Évaluation des coûts et de la valeur de la prévention des blessures

L’évaluation des coûts directs et indirects des conséquences des accidents de la circulation est importante, parce qu’elle permet de mesurer la charge imposée à la société par les accidents corporels, et met en lumière le retour sur l’investissement en sécurité routière et les coûts et avantages relatifs aux différentes options de politique dans l’allocation des ressources1.

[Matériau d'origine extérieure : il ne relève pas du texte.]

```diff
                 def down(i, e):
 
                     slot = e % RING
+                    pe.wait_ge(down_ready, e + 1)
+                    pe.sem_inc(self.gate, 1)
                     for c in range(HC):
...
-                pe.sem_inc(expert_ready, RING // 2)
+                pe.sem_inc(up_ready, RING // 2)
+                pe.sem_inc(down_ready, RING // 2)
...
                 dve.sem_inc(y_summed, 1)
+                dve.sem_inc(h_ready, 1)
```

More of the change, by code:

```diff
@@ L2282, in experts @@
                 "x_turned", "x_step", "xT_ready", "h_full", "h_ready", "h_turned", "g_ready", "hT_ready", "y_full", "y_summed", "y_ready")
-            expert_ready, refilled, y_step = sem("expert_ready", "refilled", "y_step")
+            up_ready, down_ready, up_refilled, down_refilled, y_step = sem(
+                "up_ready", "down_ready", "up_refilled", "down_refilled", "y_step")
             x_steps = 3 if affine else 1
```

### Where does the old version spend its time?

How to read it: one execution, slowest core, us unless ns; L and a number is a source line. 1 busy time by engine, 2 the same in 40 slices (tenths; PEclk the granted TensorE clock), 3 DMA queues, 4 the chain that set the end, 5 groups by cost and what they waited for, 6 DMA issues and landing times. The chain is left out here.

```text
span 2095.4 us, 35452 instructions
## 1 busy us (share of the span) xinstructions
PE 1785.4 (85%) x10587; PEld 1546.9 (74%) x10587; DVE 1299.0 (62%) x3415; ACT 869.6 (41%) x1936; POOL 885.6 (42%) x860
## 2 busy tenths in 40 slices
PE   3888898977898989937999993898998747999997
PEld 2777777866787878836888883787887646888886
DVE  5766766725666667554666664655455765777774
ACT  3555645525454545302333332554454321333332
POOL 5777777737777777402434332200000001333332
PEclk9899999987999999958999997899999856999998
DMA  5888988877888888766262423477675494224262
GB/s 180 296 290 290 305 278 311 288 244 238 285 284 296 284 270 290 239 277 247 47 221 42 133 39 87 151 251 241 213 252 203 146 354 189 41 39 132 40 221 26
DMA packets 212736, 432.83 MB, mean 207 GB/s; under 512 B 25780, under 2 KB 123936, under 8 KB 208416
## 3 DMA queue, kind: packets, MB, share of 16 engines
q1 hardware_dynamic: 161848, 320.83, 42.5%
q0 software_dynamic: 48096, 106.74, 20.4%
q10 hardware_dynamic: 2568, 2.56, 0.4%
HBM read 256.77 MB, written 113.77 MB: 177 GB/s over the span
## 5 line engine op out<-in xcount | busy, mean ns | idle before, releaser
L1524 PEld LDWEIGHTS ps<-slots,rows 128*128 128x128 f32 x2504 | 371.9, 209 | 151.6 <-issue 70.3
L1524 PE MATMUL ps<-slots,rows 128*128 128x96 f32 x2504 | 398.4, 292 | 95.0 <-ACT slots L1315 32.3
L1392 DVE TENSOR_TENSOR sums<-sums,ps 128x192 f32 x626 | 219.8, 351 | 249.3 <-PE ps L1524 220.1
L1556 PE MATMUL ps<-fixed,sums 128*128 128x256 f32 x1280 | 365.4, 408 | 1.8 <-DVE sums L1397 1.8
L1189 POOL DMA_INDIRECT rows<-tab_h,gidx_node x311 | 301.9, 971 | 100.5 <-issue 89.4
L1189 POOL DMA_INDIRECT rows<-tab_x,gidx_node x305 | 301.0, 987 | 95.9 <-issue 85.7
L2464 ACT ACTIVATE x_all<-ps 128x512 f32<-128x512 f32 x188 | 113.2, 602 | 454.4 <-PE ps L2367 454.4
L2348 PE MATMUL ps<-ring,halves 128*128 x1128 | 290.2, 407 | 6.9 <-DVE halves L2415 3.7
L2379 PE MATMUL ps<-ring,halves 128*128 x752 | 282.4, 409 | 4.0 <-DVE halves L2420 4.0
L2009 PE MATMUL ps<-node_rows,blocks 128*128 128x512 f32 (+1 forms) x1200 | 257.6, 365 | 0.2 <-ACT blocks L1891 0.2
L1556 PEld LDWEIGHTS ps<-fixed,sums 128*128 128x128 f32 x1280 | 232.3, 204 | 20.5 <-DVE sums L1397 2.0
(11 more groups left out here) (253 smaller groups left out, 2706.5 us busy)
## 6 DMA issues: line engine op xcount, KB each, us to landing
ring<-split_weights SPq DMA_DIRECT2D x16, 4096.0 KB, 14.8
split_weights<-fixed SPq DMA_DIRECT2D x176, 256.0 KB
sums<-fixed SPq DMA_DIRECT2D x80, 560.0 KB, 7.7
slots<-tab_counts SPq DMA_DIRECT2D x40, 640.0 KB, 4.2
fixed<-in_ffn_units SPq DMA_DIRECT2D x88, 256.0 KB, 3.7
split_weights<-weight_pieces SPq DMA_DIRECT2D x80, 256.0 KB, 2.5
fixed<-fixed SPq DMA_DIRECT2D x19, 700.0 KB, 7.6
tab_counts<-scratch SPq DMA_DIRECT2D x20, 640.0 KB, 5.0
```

Les insuffisances dans la collecte des données, la sous-déclaration importante des accidents corporels de la route, et la non-adoption d’une méthode universelle pour valoriser la prévention des décès et des blessures graves ne permettent pas de faire d’estimation précise de la valeur socio-économique de la prévention des conséquences d’accidents dans les PRFI. Toutefois, des estimations approximatives et prudentes ont été faites au niveau régional et mondial. Dans de nombreux pays à revenu élevé (PRE), la pratique efficace fournit des estimations plus fiables impliquant la mise à jour périodique des valeurs économiques pour prévenir différentes gravités de blessures, en utilisant la méthode du consentement à payer (voir le chapitre 11.4 pour plus de détails).

Estimations mondiales

Il y a plus de dix ans, on estimait que le coût socio-économique annuel moyen des accidents de la circulation représentait 1 % du PNB dans les pays à revenu faible, 1 5 % dans les pays à revenu intermédiaire, et 2 % dans les pays à revenu élevé (Jacobs et al, 2000) 2 3. Bien qu’elles reflètent un mélange de coûts directs et indirects, elles restent les meilleures estimations des coûts moyens pour différents contextes nationaux. Il est cependant probable que les coûts mondiaux soient significativement plus élevés, en particulier si la sous-déclaration des décès et des blessures dans les statistiques disponibles et les coûts liés à la souffrance sont entièrement pris en compte. Plus récemment, le Programme international d’Évaluation des Routes (iRAP) a calculé que les traumatismes graves coûtent maintenant au monde plus de 1,5 billion de dollars US par an (iRAP, 2012).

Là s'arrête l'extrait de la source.